I thought he wanted me to sign it or something, but as far as I know, I'm not Satan. So I didn't. He signed is as T. Devil. He said Lucifer, the original Devil, signed it as F. Angel, for Fallen Angel, and he had lived for a good five hundred or so years, but since he had left heaven, he didn't have eternal life any more, so he died too, and nobody else was ever an angel so they signed it as whatever they wanted, as long as it was Hellish. He glanced at me. T is for The, he said. How creative, I thought. I can't believe I actually thought that. It seems too normal to be thinking sarcastic thoughts while in Hell, becoming the next leader of eternal death.
He said for the next four hours he'd be doing these papers, so while he signed them, I could prepare them for sending and them put them in slot and we'd get twice the work done. So today I clamped countless folders, sealed them, then packaged them in groups of 25 to be put into the slot for wherever they went after. It was a long four hours, and the whole time I was just thinking about my mom. I miss her so much, Frances. How am I going to do this without her. I cried a little bit, quietly, as I sat on the floor next to T. Devil, but he didn't say anything. I stopped crying eventually, and after he had finished, we left the office and he sent me back to the room. He said This would probably be the last good sleep I got, because in a few hours he'd be teaching me things that would make the desire for sleep slowly go away.

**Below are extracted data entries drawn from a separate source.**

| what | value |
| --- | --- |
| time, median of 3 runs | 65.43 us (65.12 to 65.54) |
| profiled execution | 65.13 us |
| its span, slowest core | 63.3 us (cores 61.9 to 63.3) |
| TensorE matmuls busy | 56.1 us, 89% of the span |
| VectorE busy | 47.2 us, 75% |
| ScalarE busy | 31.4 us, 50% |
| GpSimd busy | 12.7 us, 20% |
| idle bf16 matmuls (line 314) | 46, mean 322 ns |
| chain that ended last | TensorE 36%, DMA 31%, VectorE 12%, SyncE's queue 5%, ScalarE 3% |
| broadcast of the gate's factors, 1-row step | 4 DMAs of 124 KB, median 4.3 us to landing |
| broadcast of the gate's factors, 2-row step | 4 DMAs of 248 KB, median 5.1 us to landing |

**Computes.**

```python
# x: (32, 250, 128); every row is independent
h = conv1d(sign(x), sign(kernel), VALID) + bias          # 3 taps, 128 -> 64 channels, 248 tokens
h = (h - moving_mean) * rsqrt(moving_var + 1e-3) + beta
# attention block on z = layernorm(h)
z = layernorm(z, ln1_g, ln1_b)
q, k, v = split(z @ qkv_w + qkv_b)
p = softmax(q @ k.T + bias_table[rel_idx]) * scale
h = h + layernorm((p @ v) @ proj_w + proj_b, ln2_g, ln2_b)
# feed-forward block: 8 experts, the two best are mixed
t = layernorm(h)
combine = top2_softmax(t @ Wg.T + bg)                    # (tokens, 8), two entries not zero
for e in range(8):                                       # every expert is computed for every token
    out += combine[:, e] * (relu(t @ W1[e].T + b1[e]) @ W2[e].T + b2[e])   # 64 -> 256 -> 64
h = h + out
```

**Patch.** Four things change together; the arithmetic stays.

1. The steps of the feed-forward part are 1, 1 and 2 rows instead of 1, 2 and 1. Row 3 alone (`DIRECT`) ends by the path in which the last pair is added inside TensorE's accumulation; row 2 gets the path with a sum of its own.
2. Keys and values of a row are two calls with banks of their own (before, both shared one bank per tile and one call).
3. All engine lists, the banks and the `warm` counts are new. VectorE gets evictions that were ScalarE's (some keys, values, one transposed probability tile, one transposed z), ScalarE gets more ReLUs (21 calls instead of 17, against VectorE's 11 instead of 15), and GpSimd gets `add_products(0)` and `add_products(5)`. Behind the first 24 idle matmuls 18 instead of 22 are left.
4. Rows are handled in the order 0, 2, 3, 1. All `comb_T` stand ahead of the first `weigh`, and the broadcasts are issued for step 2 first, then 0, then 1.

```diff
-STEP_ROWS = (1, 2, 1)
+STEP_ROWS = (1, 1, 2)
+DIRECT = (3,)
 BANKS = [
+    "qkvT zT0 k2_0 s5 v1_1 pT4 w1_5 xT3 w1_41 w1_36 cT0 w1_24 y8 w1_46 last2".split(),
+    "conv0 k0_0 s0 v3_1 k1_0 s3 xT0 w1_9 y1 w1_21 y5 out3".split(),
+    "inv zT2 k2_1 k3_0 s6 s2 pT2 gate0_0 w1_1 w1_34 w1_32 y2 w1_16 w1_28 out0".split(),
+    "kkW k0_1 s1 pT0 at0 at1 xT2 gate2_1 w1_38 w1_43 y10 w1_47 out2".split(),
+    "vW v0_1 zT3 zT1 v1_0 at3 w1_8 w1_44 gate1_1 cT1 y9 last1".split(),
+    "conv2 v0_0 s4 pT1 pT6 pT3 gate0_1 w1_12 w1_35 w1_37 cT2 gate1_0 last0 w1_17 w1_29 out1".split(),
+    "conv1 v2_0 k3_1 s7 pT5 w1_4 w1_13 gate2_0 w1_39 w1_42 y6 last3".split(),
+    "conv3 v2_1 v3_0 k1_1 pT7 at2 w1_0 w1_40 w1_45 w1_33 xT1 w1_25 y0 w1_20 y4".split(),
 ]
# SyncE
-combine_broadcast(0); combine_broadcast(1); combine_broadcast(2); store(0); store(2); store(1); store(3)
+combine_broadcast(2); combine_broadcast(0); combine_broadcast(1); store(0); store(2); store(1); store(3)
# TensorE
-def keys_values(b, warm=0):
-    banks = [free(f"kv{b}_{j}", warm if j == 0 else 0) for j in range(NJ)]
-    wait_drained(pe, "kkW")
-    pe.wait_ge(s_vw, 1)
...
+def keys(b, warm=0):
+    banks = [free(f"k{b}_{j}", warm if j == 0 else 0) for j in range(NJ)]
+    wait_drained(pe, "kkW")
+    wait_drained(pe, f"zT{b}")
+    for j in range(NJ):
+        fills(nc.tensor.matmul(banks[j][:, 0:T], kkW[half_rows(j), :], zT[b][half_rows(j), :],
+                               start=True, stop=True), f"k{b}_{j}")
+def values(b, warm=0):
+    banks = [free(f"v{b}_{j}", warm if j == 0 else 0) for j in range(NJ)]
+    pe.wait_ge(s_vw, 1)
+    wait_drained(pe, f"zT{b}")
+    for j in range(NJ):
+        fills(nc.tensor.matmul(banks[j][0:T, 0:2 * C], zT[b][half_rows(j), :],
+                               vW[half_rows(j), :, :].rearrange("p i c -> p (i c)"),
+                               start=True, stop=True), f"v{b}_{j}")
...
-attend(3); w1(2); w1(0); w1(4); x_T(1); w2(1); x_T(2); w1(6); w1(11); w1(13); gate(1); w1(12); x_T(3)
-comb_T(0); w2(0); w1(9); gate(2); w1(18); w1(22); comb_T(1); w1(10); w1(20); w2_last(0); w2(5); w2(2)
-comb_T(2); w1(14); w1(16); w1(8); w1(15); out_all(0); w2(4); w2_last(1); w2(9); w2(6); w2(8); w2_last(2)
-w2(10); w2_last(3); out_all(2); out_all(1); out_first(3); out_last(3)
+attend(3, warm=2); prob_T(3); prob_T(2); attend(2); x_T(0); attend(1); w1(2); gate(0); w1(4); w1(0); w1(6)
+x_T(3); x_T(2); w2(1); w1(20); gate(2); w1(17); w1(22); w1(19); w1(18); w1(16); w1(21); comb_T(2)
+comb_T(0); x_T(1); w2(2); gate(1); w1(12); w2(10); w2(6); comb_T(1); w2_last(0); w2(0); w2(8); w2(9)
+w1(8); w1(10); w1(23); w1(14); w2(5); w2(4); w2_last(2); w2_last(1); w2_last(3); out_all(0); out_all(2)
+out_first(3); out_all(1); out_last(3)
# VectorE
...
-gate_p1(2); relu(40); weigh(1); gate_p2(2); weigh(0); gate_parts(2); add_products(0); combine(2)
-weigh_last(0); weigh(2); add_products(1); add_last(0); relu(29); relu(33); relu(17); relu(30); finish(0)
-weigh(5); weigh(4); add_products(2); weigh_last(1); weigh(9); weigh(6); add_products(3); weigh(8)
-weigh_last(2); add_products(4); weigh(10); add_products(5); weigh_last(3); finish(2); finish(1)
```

It's a horrifying thought. So here I am, wasting away the time I should be getting my last good sleep by thinking about the heaps of papers I'll have to sign in the future, and the things I'll learn that will take away my dreams, and missing my mother, and writing in here, and crying half-heartedly now and again. Crying, I'm learning, is getting me nowhere. It only makes me miss life more.
Phew. This has been a long entry, Frances. It took up like seven pages. But I spent four hours with him. How could I not make it long?
I guess this means I'm adjusting a little bit, because I don't even have the energy to be an emotional wreck. I just feel down. I don't want to adjust, but there's not really a lot I can do about this, is there. I hate this. My inevitable future grows dimmer and dimmer.